Come to think, Kansuke could just make out the edges of a tall figure behind maybe-Kudou, in the combination of the light from his porchlight and the streetlight some distance away. He couldn't make out features, though, but the voice…

Kansuke didn't know Superintendent-General Hakuba's kid all that well, was the thing. He could count the number of times they'd met on one hand, and most of those times, Saguru hadn't been that talkative. While Kansuke had wanted to get to know the kid Tsuyoshi was so over the moon about a bit better, he'd also known enough not to push. But the kid had still made an impression.

Kansuke didn't know that many British-Japanese in the first place, and the ones he did know had been born and raised in Japan. So Saguru's accent-standard Japanese, slowly coloring with Tokyo dialect as Saguru lived there longer, but always just slightly marked by patterns of emphasis and pronunciation that belonged to the kind of English used in those foreign period dramas Yui occasionally watched-stuck in his mind, just because it was so distinctive.

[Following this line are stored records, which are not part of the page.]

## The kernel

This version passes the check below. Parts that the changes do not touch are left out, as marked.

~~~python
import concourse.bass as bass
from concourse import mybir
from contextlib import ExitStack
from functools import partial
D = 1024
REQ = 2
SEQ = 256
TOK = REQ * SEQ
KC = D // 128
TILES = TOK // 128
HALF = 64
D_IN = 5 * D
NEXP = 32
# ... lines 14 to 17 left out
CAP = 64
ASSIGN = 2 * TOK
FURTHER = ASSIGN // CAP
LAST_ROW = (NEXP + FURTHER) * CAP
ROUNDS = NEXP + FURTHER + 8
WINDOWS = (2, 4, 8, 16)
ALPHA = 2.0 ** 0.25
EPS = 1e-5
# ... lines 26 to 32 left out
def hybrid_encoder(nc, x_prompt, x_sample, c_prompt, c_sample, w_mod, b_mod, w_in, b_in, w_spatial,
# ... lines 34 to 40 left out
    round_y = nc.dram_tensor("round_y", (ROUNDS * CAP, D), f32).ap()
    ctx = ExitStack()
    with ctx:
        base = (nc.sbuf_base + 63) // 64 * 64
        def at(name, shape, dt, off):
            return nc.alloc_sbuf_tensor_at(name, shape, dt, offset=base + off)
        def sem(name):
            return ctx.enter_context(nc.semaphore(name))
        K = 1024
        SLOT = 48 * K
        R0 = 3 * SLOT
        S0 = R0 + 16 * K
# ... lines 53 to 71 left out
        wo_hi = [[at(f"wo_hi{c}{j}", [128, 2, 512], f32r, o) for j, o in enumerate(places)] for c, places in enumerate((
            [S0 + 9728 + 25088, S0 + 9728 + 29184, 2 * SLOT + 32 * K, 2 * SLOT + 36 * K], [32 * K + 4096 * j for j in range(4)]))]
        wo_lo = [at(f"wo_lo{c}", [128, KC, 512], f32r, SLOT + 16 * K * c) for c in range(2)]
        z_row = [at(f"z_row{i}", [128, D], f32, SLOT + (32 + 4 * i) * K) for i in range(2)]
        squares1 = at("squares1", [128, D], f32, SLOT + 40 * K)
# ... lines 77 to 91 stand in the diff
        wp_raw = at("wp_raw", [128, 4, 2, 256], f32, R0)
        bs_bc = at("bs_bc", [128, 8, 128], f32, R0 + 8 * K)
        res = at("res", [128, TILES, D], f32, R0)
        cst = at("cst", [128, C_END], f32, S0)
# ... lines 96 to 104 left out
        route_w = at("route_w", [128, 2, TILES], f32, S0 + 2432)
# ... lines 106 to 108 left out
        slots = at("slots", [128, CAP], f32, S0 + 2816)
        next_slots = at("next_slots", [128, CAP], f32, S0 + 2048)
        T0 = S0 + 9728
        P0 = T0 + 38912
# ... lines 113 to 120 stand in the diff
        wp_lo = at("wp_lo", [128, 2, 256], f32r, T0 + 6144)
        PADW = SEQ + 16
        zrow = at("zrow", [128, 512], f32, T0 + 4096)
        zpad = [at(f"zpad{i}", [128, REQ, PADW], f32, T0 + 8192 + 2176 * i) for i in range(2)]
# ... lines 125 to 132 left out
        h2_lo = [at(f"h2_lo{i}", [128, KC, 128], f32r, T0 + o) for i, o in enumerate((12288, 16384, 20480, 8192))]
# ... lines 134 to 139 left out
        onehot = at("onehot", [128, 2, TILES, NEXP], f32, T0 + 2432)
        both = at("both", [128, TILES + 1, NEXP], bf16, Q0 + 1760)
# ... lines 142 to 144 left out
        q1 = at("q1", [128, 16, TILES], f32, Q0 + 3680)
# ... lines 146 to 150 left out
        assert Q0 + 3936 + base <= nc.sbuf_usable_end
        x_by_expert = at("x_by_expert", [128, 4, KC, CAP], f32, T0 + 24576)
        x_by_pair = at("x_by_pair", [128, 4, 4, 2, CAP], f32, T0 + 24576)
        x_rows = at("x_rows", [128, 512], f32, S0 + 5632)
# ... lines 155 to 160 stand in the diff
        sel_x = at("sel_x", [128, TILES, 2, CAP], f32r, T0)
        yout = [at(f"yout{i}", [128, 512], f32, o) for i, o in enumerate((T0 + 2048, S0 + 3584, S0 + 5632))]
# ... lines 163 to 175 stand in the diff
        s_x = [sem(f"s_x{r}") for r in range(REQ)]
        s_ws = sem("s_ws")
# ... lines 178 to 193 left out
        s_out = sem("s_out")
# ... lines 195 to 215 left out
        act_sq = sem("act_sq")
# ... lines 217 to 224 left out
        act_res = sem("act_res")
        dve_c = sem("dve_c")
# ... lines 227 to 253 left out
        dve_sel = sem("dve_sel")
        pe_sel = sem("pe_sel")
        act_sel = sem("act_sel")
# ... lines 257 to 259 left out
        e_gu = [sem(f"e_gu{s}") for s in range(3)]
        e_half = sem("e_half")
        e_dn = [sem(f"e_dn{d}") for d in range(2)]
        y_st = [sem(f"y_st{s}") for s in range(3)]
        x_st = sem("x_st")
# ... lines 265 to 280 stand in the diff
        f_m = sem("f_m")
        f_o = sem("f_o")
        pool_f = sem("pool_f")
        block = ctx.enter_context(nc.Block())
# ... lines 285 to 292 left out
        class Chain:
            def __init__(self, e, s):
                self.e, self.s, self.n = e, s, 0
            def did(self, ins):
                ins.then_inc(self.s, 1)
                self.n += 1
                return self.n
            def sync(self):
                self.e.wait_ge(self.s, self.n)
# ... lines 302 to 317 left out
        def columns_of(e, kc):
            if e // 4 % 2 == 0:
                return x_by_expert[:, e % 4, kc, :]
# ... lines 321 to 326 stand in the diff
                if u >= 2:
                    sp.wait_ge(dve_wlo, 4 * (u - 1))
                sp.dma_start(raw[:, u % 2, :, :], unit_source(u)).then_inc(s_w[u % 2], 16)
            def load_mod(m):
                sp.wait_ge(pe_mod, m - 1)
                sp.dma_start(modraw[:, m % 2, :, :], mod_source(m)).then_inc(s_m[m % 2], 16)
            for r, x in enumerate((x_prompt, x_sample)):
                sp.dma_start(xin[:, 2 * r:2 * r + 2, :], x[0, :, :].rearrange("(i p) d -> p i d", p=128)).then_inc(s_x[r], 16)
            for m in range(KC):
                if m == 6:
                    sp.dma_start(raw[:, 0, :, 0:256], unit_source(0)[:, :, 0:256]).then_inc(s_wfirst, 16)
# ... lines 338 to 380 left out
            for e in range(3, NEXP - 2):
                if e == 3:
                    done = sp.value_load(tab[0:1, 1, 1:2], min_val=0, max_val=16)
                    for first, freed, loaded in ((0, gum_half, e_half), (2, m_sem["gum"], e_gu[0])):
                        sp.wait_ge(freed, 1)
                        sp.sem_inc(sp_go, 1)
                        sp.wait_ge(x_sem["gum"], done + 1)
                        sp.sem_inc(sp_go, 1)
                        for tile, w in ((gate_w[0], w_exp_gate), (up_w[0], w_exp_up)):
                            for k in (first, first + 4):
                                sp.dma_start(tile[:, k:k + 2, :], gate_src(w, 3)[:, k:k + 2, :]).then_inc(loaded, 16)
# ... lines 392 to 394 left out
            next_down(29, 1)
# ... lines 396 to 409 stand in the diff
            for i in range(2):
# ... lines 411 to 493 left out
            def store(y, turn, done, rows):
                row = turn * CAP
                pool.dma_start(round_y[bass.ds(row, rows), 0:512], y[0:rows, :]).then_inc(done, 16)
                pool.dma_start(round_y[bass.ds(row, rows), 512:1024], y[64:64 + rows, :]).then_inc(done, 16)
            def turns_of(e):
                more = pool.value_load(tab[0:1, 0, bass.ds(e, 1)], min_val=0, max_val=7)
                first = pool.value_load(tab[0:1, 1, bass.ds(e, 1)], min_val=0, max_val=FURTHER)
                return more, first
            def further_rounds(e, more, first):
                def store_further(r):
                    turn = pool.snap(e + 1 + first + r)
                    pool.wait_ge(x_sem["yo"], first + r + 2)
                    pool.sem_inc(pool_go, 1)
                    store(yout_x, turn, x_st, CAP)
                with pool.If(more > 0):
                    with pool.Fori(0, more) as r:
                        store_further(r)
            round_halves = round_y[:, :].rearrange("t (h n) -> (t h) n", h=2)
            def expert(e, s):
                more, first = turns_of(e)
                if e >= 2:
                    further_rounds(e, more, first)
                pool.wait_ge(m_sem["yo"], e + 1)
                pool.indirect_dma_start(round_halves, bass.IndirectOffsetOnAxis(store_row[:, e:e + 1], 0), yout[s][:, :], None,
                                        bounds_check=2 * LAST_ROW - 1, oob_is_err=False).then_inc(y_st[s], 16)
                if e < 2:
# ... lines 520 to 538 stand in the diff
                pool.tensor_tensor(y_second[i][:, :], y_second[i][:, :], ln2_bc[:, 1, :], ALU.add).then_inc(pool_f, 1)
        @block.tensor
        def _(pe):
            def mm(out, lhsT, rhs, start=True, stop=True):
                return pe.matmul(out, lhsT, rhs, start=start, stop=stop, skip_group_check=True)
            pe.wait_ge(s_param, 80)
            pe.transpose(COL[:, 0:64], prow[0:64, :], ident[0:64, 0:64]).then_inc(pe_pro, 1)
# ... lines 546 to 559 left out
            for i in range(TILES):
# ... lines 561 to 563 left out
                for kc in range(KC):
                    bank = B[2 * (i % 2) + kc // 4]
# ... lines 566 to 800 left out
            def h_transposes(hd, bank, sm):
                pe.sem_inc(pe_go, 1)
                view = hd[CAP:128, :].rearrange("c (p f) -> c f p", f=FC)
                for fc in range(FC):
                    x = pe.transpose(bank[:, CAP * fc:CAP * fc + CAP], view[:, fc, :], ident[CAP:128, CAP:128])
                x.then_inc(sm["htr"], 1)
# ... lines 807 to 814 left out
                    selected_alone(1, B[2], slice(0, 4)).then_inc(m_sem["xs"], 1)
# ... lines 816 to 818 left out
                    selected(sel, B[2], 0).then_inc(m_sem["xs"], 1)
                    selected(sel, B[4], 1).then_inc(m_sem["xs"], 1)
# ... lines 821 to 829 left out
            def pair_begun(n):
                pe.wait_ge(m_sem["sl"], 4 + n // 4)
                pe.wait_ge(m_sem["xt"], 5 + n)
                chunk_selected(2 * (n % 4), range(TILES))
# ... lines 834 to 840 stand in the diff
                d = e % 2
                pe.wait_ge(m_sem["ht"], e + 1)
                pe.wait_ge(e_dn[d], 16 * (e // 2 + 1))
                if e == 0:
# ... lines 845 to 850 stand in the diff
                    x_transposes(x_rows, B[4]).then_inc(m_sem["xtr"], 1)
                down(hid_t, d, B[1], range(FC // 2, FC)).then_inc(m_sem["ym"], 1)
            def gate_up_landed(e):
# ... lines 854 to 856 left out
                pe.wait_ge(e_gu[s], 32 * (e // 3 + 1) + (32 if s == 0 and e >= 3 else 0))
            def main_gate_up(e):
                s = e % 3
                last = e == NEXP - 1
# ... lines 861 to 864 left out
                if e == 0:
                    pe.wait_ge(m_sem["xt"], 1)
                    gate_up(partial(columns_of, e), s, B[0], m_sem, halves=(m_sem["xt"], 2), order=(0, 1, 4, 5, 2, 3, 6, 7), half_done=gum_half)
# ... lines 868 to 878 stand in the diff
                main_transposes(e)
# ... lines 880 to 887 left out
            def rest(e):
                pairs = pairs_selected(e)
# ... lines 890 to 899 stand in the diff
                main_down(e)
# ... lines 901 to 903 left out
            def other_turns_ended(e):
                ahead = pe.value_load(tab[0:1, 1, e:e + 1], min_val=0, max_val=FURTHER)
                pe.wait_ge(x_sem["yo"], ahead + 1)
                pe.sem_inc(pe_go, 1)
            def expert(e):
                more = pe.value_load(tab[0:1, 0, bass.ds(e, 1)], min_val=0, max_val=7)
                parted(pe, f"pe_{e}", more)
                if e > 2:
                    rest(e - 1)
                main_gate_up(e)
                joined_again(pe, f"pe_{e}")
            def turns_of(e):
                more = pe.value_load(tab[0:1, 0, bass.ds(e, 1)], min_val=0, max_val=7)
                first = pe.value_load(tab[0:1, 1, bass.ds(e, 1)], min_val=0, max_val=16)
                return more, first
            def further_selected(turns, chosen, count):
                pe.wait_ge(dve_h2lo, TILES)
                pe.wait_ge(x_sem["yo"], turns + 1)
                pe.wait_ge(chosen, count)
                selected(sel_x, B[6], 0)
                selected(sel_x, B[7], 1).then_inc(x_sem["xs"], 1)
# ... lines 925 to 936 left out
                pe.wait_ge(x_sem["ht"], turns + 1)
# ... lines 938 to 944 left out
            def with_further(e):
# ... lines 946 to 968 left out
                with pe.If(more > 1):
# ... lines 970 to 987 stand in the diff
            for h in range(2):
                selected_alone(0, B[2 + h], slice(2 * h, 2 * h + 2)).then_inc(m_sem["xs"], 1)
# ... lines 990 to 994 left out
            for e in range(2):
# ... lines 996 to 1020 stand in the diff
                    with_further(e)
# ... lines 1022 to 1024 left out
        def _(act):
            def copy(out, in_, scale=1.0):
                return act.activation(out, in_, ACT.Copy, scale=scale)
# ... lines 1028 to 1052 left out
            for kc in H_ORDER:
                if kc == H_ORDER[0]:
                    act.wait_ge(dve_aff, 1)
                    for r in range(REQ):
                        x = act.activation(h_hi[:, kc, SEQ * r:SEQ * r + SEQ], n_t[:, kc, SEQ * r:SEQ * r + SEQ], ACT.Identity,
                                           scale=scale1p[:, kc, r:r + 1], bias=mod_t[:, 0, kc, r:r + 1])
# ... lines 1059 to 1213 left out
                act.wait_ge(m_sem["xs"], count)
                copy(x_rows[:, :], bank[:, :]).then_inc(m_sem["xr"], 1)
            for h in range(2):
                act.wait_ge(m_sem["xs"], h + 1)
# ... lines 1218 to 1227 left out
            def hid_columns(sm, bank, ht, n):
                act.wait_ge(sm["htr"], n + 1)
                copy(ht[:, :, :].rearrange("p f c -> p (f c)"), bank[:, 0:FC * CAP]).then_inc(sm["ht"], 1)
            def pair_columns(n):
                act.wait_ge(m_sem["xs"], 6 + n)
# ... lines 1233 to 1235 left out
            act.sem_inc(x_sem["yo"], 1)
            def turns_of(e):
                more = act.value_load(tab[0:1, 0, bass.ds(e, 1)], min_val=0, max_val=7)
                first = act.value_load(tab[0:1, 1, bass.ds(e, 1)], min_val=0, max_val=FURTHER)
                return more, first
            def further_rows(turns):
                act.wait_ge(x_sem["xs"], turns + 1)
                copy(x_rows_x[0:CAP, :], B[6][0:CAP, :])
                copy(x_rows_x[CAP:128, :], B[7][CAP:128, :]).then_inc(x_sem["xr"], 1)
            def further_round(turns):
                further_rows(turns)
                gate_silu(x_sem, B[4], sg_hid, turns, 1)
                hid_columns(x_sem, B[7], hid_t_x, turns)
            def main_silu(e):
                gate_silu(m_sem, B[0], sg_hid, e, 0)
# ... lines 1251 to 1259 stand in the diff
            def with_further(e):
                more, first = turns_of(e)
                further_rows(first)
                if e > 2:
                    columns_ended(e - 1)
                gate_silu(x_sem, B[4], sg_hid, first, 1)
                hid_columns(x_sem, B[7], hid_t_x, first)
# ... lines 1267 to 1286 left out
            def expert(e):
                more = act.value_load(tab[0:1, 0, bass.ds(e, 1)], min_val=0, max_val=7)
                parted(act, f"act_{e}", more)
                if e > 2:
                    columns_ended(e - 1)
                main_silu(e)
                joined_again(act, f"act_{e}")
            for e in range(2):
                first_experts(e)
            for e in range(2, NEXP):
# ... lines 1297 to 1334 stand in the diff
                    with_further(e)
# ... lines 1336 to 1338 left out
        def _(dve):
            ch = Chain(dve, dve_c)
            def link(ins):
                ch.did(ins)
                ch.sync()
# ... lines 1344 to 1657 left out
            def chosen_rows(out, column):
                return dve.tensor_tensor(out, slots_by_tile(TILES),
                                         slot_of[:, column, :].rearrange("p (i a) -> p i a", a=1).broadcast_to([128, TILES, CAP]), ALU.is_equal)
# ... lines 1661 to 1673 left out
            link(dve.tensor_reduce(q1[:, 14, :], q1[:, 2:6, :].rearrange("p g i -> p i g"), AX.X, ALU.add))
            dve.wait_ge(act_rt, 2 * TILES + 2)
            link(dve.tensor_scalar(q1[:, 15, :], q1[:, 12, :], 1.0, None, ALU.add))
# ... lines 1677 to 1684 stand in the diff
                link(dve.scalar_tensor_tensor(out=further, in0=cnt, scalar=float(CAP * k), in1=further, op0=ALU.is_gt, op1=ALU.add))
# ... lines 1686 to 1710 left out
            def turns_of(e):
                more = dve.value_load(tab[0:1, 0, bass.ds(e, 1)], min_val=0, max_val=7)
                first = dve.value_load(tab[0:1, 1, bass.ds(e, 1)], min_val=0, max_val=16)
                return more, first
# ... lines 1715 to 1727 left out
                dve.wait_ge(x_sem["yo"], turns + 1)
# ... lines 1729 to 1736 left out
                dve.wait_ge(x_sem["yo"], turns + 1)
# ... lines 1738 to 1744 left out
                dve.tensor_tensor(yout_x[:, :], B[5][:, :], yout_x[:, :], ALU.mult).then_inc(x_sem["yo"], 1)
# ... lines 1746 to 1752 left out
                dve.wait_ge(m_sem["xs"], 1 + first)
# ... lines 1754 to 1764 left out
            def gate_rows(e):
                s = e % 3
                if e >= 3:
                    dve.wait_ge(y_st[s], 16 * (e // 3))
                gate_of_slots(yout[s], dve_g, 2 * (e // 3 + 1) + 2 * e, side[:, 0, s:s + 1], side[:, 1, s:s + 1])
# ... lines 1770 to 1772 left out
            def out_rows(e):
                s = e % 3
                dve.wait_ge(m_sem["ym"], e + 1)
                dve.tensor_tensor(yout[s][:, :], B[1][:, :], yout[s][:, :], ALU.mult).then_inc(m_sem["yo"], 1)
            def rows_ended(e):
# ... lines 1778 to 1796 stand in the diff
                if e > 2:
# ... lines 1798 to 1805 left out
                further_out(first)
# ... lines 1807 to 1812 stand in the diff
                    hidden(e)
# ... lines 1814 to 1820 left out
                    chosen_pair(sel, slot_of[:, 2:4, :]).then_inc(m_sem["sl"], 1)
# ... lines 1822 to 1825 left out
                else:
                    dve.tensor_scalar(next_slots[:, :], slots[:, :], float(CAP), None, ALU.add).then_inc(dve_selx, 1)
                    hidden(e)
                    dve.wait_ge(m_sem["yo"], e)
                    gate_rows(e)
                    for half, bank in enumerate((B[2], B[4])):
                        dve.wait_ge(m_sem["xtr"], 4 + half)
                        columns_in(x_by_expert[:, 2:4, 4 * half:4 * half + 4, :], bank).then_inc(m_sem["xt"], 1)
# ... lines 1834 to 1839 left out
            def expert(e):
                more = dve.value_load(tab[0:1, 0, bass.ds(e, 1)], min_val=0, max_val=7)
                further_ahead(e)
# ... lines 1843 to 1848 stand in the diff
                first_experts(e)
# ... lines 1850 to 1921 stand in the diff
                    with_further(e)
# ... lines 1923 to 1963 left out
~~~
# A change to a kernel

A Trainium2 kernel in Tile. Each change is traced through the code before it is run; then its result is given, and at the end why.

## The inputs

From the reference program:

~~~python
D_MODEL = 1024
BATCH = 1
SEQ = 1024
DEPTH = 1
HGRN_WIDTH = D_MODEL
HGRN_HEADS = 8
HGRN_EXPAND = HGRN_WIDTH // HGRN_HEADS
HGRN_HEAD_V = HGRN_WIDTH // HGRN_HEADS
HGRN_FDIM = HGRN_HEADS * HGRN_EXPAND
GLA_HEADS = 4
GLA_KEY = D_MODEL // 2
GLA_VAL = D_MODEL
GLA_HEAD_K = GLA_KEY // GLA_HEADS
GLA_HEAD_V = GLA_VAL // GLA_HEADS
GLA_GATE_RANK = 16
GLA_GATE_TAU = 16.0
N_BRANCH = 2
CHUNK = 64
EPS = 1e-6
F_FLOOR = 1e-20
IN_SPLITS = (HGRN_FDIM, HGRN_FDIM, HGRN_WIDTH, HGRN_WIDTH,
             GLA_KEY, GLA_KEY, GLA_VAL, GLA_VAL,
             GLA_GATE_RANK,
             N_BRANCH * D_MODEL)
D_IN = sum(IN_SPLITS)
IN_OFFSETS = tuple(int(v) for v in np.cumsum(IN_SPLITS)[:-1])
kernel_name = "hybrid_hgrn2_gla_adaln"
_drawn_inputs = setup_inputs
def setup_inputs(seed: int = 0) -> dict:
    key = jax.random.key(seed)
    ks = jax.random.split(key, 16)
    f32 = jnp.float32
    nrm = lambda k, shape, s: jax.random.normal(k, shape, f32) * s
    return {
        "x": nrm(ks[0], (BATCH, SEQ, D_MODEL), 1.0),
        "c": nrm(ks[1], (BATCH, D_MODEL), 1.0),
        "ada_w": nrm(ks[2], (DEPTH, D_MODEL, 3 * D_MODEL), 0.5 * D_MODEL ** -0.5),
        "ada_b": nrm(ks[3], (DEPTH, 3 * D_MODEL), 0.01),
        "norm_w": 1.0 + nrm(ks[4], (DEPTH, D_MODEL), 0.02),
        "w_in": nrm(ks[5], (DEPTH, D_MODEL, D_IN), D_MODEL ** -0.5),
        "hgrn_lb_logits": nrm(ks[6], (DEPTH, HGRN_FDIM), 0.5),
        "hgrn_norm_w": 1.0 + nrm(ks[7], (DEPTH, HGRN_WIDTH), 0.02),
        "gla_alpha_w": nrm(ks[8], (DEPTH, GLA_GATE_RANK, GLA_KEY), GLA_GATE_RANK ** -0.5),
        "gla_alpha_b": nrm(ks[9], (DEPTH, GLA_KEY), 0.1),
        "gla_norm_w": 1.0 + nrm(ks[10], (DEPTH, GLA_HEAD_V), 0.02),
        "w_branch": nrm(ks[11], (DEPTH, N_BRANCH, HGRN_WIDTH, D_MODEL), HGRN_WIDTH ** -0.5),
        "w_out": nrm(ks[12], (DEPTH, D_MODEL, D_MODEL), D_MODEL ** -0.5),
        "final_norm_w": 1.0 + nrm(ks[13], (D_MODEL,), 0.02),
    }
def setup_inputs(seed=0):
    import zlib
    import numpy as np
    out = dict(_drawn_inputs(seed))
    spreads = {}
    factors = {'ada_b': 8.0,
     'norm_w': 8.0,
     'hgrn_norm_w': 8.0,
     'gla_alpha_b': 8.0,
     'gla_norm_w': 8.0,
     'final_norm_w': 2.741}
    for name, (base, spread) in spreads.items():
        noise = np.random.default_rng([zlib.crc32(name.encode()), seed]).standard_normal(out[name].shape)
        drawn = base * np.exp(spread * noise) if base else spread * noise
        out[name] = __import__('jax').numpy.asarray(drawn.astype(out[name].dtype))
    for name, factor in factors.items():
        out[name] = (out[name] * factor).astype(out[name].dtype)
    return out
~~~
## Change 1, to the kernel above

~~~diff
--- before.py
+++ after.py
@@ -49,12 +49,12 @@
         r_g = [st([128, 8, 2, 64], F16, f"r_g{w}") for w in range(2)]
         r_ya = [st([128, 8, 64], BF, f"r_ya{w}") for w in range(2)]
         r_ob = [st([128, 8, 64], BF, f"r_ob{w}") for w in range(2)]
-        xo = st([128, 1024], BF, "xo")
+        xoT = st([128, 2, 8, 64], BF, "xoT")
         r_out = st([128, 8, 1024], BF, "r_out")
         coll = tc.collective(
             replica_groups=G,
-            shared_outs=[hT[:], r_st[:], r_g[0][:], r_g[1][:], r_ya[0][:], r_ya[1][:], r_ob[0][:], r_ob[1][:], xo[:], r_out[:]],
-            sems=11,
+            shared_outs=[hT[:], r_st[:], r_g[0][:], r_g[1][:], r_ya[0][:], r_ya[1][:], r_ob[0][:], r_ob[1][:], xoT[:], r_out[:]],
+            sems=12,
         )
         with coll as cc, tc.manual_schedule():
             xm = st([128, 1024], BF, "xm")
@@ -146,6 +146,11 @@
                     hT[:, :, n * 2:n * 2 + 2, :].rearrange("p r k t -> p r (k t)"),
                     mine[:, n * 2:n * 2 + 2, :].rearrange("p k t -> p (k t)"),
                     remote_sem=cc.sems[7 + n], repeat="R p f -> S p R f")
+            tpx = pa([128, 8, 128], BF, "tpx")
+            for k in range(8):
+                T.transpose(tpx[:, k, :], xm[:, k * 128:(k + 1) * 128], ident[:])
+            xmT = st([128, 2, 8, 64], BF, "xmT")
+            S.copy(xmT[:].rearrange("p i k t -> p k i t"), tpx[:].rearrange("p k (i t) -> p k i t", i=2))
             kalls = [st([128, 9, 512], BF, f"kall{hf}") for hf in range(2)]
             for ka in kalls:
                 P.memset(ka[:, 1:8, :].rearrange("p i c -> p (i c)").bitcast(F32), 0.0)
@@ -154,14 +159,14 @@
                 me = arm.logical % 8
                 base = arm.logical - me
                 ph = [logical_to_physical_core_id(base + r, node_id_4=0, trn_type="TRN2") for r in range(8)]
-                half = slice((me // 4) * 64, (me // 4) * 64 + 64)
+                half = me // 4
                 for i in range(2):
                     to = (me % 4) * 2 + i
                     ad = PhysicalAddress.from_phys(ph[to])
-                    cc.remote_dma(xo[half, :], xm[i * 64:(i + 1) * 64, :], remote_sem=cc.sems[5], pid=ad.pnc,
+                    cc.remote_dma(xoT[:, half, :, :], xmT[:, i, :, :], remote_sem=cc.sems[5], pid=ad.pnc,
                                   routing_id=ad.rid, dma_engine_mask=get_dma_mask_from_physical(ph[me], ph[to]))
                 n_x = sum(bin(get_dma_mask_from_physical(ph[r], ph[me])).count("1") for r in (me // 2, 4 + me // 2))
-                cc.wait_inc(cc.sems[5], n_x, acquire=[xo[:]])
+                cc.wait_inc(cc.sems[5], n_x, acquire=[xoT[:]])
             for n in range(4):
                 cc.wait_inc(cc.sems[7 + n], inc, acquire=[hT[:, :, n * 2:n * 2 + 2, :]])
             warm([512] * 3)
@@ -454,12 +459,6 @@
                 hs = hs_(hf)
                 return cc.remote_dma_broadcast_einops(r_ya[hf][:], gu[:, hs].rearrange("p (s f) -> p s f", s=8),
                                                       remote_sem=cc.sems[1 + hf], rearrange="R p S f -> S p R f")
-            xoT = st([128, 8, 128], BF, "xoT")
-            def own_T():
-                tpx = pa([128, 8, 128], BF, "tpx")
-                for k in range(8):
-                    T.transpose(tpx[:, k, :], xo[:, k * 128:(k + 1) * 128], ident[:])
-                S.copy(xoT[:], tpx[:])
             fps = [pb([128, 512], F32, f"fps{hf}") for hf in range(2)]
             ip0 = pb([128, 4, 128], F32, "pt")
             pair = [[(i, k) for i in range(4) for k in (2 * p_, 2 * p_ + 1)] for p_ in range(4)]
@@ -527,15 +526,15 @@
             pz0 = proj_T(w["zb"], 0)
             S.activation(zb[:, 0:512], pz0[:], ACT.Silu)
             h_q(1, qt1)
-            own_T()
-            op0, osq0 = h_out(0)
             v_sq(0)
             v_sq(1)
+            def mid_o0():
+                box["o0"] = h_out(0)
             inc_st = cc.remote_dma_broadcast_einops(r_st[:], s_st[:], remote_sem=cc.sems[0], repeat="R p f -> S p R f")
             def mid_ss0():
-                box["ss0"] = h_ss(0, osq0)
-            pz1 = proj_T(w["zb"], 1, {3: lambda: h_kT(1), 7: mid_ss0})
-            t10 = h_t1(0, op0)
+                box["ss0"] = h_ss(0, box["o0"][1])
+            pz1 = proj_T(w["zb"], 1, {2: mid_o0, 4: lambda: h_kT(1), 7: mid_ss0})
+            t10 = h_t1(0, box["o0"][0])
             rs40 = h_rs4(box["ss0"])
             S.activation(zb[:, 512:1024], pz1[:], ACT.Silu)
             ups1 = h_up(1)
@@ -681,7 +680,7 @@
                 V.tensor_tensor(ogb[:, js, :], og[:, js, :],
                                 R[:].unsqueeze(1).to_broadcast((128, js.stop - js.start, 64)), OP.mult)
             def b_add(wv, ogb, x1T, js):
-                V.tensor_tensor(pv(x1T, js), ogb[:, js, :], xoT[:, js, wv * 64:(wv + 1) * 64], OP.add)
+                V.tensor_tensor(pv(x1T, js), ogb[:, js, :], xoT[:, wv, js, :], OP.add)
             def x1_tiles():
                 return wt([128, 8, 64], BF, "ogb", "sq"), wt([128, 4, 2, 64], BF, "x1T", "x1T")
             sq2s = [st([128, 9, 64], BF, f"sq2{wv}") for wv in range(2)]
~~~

So it went without saying that he recognized Saguru's voice almost immediately.

"Saguru?" he asked. "What the-" He broke off, then, because eventually after repeating the same phrase so many times, a person just started feeling silly.

"Hakuba-san!" maybe-Kudou snapped, wheeling around to glare at him. "You could have at least announced yourself-or-or-something!"

"At the very least, startling the man who Hattori and Kudou warned us uses his cane as a weapon might not have been your best move yet," glasses-kid put in.

Edogawa stirred slightly on Hattori's shoulder and made a soft moaning sound, and Hattori glared over his shoulder at the other three. "Shut it! You'll wake 'im up!" he hissed.

Glasses-kid's expression turned wide-eyed and guilty, and his mouth snapped shut. Hakuba, still largely covered in shadow, flinched and backed up, slightly.

"Doubt that's happening," maybe-Kudou murmured, looking decidedly worried.

Case update's one thing, but they solved the case, Kansuke thought. In the middle of the night, and I have no idea how, or why they decided to come here, and the ones I can actually see look like h***.

He stepped back from the doorway. "Get inside."

A/N: Warnings: in the first half, further discussion of poor self-care and general mental health issues, also, depiction of someone having a flashback (depiction starts at "Hakuba still had" and ends at "into the garbage bag.") Nothing much of note in the second half.

If you're wondering what set off that flashback of Hakuba's, you as a reader do technically have enough information to guess. Go back and read that tiny bit of Hakuba POV at the end of Riddle in Reverse, and it should be pretty obvious why he doesn't react well to the smell of smoke. Also, since Kansuke's point of view makes it impossible to explain in-text, no, I didn't do anything that serious to Shinichi, but a massive physical transformation on top of two days of poor sleep is going to have some physical repercussions.

ETA: I feel this should be obvious, but just in case it isn't, I am not a mental health professional, and given that Kaito flat-out says he doesn't know what he's doing, I am not making any sort of recommendation about "what you should do if someone is having a flashback."

I'm sorry if I haven't replied to your review yet; I'm a bit behind. It doesn't mean I appreciate them one bit less, though.